[IP] One Internet provider's view of FBI's CALEA wiretap push

Thomas Shaddack shaddack at ns.arachne.cz
Fri Apr 23 13:07:23 PDT 2004


On Fri, 23 Apr 2004, Major Variola (ret) wrote:

> >> filesystems (etc) with layers of deniable stego.
> >Are there any decent implementations for Linux/BSD/NT?
>
> I haven't looked recently.  One property that such a FS or app should
> have is that it is useful for something *else* besides stego & duress
> layers. Maybe a watermark :-) management tool that can embed multiple
> watermarks that don't interfere.  Hmm... a meaty problem... tasty, with
> heavy theory sauce..

Regarding filesystems, some time ago I came up with an idea of a
filesystem as a block device that has the filesystem handling code in its
bootblock area in a bytecode. Mount the fs, it reads the functions into
the interpreter's sandbox. Could be useful especially for read-only media
that would be using exotic encryption or compression algorithms, and
quick portability of them between various OSes; you have to develop only
the interpreter and the filesystem API for any OS in question, the rest
is on the medium itself.

I recently stumbled over an extremely interesting Linux project, "FUSE" -
filesystem in userspace. The fuse.o module serves as an interface between
the kernel and user space, relaying the filesystem-related calls. It's
quite robust approach, as any crash of the external filesystem code is in
userspace and is unlikely to take down the machine itself. Wondering if
something like that could be written for Windows. Would simplify a lot of
things.

> >There are magnesium rods on the camping market, sold as firestarters for
> >very bad weather.
>
> One can also buy mag ribbon which is more convenient than the
> mini-ingots you are referring to.  I know that pyrotechs coat Mg curls
> and the like with blackpowder paste (apply wet then dry).  A coil of
> coated ribbon and a rocket-igniter would make a neat little
> daughterboard :-)  Just don't take it on an airplane. There are patents
> on similar, of course.

Somebody mentioned here the trick with KMnO4 and glycerol. I saw this
experiment in elementary school, where it was shown as a demonstration
that mixing "ordinary" things may give extraordinary results - it was
shown to light up a glob of magnesium shavings. A setup with a dongle
circuitboard covered with an insulating/protective varnish, a magnesium
strip attached over the memory chip (held in place by steel wire thick
enough to keep it there even while burning, for long enough to deliver
enough heat into the chip, or wrapped around the chip and the board), the
strip coated with caked permanganate, and a glass vial with glycerol in
the dongle's casing, could be usable for the field use - if you get enough
time to drop the dongle and step on it. Electrical ignition of the Mg
strip may be useful in the setups when the device is connected to home
security system or machine movement sensors.

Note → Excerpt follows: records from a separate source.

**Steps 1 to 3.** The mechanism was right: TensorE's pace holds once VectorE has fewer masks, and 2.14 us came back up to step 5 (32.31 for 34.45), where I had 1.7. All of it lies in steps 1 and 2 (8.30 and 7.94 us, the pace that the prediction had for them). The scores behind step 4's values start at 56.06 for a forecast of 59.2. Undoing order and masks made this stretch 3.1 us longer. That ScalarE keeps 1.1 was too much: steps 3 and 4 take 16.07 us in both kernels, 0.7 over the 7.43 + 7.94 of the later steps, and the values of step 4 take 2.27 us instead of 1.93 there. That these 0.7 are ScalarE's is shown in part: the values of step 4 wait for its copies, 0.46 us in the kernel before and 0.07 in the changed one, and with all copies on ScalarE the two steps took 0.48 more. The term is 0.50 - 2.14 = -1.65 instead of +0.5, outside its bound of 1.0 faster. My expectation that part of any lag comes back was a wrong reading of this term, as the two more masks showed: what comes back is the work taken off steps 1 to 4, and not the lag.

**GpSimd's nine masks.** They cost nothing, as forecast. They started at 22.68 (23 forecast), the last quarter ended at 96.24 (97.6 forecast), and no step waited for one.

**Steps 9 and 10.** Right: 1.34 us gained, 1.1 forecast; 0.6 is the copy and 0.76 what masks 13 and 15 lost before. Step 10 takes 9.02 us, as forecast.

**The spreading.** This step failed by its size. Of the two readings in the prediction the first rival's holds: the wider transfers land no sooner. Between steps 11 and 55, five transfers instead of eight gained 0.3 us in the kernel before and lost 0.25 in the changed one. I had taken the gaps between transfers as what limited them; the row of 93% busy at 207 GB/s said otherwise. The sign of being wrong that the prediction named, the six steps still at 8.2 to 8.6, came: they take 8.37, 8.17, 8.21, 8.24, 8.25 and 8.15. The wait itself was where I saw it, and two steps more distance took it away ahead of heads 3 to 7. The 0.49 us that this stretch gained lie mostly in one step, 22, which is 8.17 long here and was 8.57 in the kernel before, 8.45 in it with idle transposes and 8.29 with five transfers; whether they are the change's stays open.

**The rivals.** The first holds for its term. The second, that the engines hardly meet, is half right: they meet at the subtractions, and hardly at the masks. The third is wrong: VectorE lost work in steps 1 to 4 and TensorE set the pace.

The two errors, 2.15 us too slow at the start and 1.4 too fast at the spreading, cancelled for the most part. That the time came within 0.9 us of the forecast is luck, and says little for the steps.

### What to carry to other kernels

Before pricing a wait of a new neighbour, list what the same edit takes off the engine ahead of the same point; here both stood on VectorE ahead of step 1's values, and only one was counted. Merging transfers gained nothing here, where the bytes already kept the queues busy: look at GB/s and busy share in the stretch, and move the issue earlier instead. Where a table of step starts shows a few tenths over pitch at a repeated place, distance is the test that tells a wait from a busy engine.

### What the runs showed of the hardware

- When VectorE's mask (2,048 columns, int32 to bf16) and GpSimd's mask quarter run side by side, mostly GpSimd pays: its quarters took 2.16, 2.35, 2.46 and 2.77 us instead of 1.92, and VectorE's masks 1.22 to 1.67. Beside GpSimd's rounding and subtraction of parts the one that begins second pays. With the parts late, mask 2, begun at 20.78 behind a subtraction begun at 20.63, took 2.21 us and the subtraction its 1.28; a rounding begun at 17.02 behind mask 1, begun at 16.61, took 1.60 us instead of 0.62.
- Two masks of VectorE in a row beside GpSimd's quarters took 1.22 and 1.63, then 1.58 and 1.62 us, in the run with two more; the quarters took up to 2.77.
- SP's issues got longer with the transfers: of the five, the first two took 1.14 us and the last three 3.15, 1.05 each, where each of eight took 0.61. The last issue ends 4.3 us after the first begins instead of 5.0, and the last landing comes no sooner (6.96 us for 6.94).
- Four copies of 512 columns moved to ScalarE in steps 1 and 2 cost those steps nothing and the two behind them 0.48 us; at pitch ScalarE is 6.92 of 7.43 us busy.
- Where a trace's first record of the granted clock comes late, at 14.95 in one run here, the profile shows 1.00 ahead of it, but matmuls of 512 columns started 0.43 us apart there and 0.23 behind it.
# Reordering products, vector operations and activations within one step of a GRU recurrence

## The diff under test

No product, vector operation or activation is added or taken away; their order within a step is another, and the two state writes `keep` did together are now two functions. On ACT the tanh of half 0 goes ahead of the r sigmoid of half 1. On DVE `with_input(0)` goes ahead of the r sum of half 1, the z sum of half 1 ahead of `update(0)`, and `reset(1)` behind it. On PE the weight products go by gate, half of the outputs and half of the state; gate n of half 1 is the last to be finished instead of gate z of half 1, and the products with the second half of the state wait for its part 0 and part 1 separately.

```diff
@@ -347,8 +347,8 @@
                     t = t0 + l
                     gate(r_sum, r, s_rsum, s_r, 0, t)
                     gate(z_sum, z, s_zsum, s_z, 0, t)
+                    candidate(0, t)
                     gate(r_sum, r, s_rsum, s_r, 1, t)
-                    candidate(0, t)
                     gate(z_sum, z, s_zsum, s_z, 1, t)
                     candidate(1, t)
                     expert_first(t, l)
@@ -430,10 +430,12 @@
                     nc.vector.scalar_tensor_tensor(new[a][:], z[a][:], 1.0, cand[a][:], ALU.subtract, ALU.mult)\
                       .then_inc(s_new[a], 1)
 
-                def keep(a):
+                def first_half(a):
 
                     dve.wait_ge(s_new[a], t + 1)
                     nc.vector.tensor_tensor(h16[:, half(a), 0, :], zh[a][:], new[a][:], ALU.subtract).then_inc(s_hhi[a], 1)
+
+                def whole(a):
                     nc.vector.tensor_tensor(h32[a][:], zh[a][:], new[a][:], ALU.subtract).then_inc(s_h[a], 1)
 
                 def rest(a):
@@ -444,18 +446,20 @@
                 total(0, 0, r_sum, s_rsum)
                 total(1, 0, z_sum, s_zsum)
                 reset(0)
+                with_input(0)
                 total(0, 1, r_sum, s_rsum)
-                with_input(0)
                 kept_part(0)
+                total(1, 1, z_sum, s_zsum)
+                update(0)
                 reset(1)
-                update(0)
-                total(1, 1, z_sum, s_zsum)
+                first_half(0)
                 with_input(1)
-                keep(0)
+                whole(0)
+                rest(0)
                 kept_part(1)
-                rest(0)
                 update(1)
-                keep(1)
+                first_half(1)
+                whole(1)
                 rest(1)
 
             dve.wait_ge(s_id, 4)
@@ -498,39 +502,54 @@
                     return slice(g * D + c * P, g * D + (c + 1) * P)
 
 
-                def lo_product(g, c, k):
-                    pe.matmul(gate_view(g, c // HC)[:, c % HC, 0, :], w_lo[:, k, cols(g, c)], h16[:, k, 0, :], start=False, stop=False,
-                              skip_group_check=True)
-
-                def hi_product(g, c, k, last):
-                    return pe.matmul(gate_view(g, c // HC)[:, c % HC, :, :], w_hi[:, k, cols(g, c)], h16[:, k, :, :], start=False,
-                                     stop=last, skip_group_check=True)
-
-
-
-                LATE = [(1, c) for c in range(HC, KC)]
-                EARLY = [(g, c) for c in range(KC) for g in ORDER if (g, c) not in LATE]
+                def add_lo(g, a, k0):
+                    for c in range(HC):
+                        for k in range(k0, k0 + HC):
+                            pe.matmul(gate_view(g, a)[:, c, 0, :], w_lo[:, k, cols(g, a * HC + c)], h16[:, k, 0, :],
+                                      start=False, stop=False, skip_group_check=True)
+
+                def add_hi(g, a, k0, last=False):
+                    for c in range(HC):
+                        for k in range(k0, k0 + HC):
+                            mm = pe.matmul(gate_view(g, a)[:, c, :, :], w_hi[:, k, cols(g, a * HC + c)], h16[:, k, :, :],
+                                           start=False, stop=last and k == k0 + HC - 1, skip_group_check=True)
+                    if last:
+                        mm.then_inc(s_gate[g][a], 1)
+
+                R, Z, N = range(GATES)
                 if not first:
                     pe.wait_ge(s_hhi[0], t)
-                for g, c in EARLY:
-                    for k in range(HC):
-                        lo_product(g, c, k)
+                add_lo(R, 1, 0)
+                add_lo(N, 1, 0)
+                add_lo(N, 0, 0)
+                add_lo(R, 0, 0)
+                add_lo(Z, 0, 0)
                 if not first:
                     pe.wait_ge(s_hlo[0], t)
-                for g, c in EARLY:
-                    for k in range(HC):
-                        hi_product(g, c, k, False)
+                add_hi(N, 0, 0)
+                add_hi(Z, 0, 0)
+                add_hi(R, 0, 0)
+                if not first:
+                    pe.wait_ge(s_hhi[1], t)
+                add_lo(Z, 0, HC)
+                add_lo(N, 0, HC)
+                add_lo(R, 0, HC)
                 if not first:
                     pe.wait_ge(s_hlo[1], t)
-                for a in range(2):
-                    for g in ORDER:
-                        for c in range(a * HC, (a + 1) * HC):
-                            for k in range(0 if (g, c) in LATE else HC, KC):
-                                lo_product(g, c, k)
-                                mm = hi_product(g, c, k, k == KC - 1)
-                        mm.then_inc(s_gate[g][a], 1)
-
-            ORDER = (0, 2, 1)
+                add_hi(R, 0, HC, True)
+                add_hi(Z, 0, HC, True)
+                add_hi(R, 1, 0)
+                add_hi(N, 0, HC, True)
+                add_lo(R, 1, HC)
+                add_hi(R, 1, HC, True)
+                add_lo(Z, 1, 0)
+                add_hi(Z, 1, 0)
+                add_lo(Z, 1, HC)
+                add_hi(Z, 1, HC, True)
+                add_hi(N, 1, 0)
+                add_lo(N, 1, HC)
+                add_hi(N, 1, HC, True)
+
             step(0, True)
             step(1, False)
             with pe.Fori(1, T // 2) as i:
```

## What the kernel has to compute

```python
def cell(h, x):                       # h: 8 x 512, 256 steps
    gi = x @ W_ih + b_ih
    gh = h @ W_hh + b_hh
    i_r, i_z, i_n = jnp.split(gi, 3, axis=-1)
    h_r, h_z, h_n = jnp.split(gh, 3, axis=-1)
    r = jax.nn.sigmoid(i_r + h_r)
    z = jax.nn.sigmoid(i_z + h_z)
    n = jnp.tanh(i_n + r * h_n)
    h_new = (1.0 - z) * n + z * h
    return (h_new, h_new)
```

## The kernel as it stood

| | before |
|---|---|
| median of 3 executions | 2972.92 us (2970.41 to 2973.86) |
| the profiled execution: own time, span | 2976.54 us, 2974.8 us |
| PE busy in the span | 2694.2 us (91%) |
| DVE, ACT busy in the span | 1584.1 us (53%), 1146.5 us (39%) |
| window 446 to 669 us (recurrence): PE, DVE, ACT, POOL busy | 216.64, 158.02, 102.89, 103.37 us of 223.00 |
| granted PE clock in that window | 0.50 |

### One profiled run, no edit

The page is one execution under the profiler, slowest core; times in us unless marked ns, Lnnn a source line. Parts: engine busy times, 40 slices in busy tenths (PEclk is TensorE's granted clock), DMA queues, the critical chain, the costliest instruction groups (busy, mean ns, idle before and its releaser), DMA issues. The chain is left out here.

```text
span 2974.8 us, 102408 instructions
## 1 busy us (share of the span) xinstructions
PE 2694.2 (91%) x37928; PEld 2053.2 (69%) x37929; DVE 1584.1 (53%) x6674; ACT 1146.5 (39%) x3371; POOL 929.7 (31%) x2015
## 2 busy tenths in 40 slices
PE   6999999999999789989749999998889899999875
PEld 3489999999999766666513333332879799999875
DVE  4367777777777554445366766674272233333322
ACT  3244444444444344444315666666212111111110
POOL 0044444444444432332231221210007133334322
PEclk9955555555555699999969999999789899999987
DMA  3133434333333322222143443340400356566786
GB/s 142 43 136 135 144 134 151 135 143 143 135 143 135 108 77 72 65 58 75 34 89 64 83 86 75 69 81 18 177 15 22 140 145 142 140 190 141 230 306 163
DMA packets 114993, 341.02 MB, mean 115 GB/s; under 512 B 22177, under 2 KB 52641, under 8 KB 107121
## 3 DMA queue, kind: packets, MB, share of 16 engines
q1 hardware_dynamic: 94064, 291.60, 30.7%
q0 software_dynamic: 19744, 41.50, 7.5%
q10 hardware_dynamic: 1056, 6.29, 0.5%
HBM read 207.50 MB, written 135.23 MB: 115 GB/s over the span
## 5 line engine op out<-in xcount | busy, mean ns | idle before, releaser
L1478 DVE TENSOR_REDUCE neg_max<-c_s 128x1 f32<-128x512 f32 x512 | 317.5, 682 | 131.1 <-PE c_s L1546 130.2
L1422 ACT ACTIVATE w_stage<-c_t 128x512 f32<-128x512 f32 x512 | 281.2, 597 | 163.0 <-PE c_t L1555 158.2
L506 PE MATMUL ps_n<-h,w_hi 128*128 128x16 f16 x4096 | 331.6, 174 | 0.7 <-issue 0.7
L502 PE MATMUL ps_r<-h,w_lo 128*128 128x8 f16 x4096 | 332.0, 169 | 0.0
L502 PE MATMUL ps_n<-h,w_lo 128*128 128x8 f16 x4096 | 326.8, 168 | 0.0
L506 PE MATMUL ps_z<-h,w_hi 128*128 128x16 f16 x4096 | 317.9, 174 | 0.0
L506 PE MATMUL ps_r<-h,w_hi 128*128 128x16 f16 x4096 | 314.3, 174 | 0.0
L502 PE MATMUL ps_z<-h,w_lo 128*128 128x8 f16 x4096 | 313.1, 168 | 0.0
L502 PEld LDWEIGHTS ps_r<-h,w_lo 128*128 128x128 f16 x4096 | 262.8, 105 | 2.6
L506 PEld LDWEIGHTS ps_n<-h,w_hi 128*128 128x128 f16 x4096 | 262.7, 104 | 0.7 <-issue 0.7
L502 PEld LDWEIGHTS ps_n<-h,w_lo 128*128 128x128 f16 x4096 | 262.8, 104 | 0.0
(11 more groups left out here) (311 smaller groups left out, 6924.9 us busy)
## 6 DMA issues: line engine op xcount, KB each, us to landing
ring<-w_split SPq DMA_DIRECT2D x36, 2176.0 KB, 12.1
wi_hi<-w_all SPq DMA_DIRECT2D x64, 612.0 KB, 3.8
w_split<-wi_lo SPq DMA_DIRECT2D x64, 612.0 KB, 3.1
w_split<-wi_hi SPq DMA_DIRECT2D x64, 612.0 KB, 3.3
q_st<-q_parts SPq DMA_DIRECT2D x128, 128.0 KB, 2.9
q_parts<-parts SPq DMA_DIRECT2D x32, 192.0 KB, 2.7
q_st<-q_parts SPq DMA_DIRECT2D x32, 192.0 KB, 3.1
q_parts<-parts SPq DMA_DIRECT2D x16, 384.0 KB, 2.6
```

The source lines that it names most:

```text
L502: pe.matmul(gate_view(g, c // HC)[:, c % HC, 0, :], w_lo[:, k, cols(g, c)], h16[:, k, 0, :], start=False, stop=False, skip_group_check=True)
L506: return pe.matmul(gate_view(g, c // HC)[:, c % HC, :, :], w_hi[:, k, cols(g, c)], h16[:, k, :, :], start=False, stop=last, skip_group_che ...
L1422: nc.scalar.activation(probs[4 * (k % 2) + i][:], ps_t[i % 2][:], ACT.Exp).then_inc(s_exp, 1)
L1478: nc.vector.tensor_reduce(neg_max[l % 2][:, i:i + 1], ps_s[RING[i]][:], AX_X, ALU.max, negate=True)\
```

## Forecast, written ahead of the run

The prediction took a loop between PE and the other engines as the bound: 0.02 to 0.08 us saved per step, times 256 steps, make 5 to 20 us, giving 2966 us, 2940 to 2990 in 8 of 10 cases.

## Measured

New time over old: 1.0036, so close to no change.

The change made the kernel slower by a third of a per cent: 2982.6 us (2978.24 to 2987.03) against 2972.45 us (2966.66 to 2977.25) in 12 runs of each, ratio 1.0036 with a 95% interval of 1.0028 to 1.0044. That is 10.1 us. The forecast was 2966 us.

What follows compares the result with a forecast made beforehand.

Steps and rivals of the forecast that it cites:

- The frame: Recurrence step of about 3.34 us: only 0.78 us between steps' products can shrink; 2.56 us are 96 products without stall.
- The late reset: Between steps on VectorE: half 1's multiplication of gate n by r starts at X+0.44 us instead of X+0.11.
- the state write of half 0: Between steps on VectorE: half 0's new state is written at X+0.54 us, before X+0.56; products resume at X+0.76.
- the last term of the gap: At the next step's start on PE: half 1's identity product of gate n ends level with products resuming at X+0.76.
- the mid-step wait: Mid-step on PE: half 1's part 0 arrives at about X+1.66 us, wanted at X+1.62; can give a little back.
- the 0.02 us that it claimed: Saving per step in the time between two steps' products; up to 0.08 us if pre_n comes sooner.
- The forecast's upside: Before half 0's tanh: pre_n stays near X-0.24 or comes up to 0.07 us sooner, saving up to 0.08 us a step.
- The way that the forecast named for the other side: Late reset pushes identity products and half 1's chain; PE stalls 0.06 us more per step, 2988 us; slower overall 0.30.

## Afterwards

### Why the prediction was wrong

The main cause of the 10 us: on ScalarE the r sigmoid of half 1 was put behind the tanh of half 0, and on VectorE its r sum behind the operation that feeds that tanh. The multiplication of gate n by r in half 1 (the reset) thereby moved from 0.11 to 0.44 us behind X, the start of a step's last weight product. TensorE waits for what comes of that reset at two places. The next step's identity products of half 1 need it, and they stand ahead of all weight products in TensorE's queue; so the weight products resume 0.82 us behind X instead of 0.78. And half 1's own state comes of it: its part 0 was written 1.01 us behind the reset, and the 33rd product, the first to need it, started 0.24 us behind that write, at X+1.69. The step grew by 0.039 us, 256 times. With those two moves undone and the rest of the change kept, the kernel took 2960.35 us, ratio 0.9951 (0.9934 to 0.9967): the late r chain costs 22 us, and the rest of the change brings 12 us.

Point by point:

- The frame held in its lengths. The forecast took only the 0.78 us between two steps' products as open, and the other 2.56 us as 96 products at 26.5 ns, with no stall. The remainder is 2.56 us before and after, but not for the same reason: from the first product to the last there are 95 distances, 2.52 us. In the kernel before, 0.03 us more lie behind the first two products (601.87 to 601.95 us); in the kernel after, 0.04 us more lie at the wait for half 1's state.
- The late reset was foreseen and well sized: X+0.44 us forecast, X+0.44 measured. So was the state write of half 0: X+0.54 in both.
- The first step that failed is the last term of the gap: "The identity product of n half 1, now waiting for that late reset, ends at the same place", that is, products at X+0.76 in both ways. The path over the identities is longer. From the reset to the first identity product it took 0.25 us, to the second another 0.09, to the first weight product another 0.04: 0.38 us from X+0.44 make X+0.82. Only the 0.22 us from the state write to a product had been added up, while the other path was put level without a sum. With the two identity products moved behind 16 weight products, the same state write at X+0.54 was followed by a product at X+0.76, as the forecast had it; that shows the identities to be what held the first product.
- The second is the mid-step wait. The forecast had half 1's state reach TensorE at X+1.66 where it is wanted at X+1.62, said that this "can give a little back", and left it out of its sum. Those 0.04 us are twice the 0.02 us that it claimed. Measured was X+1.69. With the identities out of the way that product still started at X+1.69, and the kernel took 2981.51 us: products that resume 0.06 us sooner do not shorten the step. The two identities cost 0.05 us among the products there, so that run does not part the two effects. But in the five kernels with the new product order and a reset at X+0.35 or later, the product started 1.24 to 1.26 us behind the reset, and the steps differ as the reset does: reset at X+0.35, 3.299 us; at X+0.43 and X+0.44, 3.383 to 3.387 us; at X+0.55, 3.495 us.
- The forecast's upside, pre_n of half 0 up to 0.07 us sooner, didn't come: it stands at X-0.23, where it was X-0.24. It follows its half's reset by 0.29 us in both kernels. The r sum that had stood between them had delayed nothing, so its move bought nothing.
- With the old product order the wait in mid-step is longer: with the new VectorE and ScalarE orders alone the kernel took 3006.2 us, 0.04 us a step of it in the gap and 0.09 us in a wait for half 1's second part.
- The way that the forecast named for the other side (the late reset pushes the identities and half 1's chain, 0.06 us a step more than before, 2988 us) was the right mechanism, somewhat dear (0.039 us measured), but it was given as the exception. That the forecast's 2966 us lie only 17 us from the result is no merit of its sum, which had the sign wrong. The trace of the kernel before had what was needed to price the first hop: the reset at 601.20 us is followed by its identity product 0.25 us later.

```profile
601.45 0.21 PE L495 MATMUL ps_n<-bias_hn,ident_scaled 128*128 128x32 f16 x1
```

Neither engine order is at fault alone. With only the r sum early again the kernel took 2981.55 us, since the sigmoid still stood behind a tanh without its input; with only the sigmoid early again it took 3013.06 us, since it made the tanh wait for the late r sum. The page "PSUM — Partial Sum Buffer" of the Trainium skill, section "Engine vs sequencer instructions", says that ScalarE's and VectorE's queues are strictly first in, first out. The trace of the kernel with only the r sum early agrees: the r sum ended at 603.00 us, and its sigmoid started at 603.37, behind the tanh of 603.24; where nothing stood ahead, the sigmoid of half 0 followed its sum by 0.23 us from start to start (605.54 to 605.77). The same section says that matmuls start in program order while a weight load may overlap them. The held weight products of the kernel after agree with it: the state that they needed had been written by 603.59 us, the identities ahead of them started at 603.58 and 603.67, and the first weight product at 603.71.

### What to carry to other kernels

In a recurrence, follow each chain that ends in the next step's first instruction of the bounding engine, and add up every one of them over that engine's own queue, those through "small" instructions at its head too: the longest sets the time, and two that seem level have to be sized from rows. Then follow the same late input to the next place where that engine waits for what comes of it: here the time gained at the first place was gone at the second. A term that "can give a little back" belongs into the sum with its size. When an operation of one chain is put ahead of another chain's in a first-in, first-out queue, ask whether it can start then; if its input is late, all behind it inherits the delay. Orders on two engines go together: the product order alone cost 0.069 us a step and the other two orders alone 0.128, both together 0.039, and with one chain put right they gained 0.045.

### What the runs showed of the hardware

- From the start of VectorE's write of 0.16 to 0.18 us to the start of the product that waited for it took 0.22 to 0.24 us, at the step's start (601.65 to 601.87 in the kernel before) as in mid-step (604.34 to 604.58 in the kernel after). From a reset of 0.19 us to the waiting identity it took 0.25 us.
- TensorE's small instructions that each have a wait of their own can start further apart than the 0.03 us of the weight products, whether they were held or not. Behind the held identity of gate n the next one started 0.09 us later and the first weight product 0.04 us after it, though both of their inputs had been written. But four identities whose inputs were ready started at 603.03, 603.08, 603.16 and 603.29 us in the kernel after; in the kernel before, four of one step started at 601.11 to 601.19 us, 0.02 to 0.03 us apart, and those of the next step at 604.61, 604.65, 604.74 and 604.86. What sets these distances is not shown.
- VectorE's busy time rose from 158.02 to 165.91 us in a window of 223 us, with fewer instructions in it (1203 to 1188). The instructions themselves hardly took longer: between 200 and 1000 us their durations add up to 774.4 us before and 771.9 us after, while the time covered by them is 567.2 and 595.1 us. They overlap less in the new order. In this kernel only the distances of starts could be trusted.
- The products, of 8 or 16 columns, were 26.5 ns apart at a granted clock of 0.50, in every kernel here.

A purely electronic system would have an advantage, though - could be
shipped much easier as it won't contain more "dangerous" components than a
lithium or silver-oxide cell. Maybe a microcontroller with a SRAM chip,
with the data stored as XORs of pairs of cells, and the micro periodically
inverting the pairs, to prevent the "remembering" in the SRAM cells after
a power-off? (Related question: are there any SRAM chips with smaller
capacity, that would have smaller case and smaller number of pins?)

> Testing might get expensive unless you can get destructive-test dongles
> cheaply, and how much effort do you expend trying to read the data?

Or replace the test dongles with test rig with a mechanically similar
chip; new serial EEPROMs in SMD casings can be bought for as cheap as
USD1/3-1/4, maybe even less. We don't need to completely obliterate the
chip; we need to heat it just enough to get the electrons from the
floating gates (maybe my terminology is wrong, but if you saw a pic of an
EEPROM or FEPROM cell, you are likely to know what I mean), get them over
the not-that-high energetical barrier so they can (and will) jump back and
forth freely, discharge the memory cells. Then not even the most expensive
atomic-level machinery can recover the original content. If the
temperature is enough to recrystallize the silicon at the chip surface, it
should have a rather wide safety margin. The casings of the SMD chips are
fairly thin - under a millimeter between the surface and the chip, so even
a relatively small strip should be enough. Tests can be done even with
discarded chips, as the remains aren't required (nor supposed) to be
functional anyway - they have to be examined by eg. optical microscopy.
Electron microscopy would be the best - but that's outside of the reach of
a "garage technician"; maybe an university or an industrial lab could be
hired or bribed to do the tests, though.